Na segunda noite que passei em Lisboa, a noite de 23 para 24 de Novembro, fui jantar ao Café do Museu, contíguo ao Museu do Fado. Fui lá a convite de José Cid e tive a oportunidade de o conhecer. O mesmo aconteceu com Herman José e Susana Cacela, que ali estavam para cantar o fado, com César Mourão e Fernando, membro do St. Dominic’s Gospel Choir, e com artista Henrique Gabriel e seu filho. No lote de assistentes estavam ainda João Gil, Rui Pregal da Cunha e muitas outras caras conhecidas. No entanto, o facto de o estatuto social destas pessoas ser aquele que se conhece é algo que não me fascina. Por outro lado, fascina-me o talento. Há, tenho a certeza, muita gente que se convencerá do contrário, que é conhecimento que vale. Porém, é o reconhecimento que mais conta. Este perpetua-se, o outro esmorece ao fim de algum tempo.

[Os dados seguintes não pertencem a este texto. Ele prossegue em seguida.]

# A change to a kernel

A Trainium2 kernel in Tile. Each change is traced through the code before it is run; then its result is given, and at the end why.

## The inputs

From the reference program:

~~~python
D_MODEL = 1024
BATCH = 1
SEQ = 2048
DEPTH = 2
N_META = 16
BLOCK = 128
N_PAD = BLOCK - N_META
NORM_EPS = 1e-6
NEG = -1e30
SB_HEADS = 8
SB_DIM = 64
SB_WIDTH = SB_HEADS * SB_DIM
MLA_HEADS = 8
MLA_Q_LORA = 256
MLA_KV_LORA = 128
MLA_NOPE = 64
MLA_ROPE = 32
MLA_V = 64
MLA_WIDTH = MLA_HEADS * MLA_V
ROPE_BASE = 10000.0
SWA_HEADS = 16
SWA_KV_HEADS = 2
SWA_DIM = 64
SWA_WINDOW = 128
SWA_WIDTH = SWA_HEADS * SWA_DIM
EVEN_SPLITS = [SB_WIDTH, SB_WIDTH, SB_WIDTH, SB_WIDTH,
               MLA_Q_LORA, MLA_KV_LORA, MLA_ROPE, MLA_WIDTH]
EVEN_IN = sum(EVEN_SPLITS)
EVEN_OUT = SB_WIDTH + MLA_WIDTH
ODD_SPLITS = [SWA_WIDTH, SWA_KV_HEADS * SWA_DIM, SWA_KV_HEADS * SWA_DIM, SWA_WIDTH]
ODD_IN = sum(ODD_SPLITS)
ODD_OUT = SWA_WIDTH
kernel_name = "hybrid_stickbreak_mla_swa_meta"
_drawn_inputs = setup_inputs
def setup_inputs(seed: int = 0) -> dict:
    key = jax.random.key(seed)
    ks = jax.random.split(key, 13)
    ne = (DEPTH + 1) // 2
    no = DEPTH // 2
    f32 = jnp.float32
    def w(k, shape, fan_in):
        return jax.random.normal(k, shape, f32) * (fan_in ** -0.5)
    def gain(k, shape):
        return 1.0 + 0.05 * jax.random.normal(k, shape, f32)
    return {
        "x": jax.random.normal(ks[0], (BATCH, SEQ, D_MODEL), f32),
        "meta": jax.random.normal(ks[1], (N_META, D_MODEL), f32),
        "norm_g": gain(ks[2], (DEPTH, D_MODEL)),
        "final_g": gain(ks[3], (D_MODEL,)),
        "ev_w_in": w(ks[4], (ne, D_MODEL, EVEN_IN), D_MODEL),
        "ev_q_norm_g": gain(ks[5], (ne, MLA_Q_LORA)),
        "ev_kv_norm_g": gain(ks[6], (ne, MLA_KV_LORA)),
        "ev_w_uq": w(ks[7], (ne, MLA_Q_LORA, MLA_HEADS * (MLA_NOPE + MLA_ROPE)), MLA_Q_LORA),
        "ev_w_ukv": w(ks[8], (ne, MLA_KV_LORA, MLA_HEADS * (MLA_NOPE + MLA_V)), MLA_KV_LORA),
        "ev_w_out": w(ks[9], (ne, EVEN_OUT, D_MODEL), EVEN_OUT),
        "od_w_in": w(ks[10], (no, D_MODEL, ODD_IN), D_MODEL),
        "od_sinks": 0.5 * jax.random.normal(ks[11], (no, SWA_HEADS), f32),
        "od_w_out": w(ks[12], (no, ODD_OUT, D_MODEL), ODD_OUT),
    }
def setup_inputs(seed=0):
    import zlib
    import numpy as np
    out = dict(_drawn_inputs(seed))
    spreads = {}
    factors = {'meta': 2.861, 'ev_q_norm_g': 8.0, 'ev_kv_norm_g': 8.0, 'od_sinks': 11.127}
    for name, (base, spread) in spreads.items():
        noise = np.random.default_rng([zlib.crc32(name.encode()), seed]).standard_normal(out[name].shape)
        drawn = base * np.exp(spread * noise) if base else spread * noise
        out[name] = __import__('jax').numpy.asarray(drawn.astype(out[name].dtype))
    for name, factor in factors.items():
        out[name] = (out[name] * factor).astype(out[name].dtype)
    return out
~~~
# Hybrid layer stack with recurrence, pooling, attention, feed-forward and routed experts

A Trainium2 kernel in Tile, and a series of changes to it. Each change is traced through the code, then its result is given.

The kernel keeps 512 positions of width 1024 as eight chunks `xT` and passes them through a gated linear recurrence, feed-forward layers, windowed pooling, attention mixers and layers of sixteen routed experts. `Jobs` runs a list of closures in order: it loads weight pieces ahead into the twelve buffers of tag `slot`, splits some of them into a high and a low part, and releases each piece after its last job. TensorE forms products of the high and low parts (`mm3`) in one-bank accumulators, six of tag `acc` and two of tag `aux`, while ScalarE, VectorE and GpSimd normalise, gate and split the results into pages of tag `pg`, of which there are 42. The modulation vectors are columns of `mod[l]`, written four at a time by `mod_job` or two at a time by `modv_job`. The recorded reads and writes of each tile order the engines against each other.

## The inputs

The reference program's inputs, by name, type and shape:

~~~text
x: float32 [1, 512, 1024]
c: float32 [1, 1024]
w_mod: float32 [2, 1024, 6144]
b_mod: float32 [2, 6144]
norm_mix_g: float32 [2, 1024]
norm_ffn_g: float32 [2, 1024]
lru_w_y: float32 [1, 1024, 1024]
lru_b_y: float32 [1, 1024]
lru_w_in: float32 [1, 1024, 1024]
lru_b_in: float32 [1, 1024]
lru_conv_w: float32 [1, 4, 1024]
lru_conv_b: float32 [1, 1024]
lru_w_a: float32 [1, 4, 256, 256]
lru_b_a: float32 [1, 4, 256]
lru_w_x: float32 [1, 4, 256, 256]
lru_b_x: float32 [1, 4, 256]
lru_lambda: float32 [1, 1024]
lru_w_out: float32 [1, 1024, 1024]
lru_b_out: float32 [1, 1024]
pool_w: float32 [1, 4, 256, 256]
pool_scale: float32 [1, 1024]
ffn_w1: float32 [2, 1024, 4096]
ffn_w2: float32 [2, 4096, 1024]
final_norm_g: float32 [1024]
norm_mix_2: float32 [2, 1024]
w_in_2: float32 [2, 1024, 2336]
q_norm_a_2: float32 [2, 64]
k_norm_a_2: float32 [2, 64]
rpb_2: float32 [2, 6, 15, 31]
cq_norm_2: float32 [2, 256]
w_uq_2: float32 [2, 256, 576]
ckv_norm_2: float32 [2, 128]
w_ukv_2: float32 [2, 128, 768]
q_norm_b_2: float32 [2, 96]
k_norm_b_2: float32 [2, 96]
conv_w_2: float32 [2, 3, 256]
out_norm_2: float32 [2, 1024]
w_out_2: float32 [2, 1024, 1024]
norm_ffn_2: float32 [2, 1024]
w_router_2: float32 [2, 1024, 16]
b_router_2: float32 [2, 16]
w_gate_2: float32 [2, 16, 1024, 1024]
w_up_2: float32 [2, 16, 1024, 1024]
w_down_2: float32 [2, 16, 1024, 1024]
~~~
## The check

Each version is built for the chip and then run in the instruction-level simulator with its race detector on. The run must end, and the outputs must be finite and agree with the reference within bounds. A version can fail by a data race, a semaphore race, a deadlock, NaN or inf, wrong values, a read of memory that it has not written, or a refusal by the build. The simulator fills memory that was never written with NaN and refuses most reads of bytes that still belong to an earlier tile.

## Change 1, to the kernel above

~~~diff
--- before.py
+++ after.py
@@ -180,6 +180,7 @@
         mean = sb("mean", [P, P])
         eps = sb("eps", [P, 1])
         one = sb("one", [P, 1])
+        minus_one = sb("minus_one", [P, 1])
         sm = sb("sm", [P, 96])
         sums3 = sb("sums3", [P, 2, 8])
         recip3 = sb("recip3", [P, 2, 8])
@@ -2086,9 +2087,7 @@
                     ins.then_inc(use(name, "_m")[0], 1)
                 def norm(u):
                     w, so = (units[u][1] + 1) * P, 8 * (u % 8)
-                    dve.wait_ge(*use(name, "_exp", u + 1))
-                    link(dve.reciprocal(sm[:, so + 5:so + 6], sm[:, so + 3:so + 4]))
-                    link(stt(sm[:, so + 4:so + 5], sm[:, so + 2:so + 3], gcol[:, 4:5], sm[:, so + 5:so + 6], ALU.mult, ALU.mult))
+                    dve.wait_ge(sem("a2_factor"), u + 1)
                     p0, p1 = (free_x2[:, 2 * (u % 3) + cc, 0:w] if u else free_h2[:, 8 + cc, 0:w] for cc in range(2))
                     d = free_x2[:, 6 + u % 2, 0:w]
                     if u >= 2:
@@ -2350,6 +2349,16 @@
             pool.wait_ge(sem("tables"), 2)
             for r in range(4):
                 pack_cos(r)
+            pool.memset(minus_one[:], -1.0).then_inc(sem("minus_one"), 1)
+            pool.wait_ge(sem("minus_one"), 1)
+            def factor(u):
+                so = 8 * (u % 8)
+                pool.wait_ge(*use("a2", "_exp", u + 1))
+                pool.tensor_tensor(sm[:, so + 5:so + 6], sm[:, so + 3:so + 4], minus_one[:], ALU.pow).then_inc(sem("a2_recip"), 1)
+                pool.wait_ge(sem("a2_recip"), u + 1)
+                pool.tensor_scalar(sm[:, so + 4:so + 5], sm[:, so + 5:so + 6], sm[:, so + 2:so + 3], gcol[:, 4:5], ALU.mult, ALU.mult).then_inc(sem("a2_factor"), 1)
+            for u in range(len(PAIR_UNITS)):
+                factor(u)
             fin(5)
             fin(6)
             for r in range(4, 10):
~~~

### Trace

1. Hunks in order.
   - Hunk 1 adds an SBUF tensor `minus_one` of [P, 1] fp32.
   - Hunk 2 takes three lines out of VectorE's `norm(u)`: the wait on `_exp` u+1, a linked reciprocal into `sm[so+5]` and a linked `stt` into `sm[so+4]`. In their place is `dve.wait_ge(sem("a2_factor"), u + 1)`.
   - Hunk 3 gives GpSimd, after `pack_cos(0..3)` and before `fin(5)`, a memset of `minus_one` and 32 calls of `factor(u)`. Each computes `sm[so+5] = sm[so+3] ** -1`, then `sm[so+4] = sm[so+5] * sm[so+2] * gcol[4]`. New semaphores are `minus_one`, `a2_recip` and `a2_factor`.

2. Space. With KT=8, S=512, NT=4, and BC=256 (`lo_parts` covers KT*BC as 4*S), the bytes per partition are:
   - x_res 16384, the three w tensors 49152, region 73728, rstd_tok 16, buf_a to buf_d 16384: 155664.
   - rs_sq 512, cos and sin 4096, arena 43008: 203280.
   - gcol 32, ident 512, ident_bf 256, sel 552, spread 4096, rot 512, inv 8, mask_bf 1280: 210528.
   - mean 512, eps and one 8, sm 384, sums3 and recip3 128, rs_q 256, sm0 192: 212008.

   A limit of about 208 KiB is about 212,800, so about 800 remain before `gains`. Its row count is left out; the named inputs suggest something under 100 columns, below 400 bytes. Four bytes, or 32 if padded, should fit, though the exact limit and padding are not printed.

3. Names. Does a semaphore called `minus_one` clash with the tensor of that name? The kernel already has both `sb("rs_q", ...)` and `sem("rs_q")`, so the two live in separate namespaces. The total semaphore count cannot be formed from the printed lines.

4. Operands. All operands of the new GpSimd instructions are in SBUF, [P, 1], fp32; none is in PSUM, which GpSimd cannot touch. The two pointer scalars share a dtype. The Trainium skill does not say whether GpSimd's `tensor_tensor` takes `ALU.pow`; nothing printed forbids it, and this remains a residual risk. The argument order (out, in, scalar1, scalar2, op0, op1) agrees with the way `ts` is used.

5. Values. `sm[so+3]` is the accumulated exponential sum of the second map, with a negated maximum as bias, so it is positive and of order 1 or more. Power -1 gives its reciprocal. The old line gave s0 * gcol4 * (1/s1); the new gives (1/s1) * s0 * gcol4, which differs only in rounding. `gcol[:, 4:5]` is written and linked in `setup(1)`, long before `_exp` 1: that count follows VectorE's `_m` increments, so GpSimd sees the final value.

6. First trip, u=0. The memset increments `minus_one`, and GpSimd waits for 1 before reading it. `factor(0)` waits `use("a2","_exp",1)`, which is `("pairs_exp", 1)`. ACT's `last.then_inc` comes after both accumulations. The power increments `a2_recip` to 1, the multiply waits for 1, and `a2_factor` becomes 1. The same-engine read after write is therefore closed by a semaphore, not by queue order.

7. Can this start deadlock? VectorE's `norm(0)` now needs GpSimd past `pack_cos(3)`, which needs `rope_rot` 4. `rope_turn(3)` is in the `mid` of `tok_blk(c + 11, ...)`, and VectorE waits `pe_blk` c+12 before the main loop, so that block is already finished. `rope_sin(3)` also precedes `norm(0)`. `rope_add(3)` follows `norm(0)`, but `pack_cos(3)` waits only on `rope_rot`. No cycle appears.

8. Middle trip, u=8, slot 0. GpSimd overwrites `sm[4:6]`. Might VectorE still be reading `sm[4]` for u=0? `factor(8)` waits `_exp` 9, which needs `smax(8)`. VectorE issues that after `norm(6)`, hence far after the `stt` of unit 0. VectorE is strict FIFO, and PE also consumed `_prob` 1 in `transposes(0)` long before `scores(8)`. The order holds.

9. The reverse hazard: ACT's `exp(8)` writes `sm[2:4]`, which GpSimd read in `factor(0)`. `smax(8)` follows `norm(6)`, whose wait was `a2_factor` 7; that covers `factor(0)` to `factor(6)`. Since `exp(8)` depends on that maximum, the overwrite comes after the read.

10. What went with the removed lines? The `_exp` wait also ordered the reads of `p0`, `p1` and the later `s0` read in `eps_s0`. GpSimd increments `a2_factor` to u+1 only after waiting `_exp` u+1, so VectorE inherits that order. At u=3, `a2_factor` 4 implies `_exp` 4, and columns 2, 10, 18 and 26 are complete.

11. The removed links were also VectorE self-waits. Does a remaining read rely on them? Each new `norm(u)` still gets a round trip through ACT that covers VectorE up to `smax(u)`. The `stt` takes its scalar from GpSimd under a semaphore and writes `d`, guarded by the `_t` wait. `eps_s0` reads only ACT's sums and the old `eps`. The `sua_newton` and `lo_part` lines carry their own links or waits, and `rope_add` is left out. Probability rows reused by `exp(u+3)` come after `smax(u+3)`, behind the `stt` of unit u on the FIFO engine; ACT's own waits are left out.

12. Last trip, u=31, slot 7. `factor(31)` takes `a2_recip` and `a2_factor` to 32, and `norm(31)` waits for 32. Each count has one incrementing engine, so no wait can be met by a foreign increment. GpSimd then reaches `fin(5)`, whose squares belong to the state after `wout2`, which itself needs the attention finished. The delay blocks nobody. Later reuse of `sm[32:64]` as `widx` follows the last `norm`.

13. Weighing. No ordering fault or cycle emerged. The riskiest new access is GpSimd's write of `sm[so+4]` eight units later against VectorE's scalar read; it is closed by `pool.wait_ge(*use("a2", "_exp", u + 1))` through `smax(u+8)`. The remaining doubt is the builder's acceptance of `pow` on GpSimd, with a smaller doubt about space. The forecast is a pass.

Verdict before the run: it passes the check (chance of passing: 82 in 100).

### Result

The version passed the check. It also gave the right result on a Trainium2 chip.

Posso acrescentar que fui recebido por todos como se fizesse parte de tudo quando, em boa verdade, estava deslocado. Ainda assim, sentia-me perfeitamente e pude, como sempre se pode, aprender alguma coisa.
Ficam alguns contactos que espero não se percam, pelo gosto que tenho em conversar e pelo prazer que tenho em verificar que o talento, como o saber, ocupa um lugar sem limitações de espaço.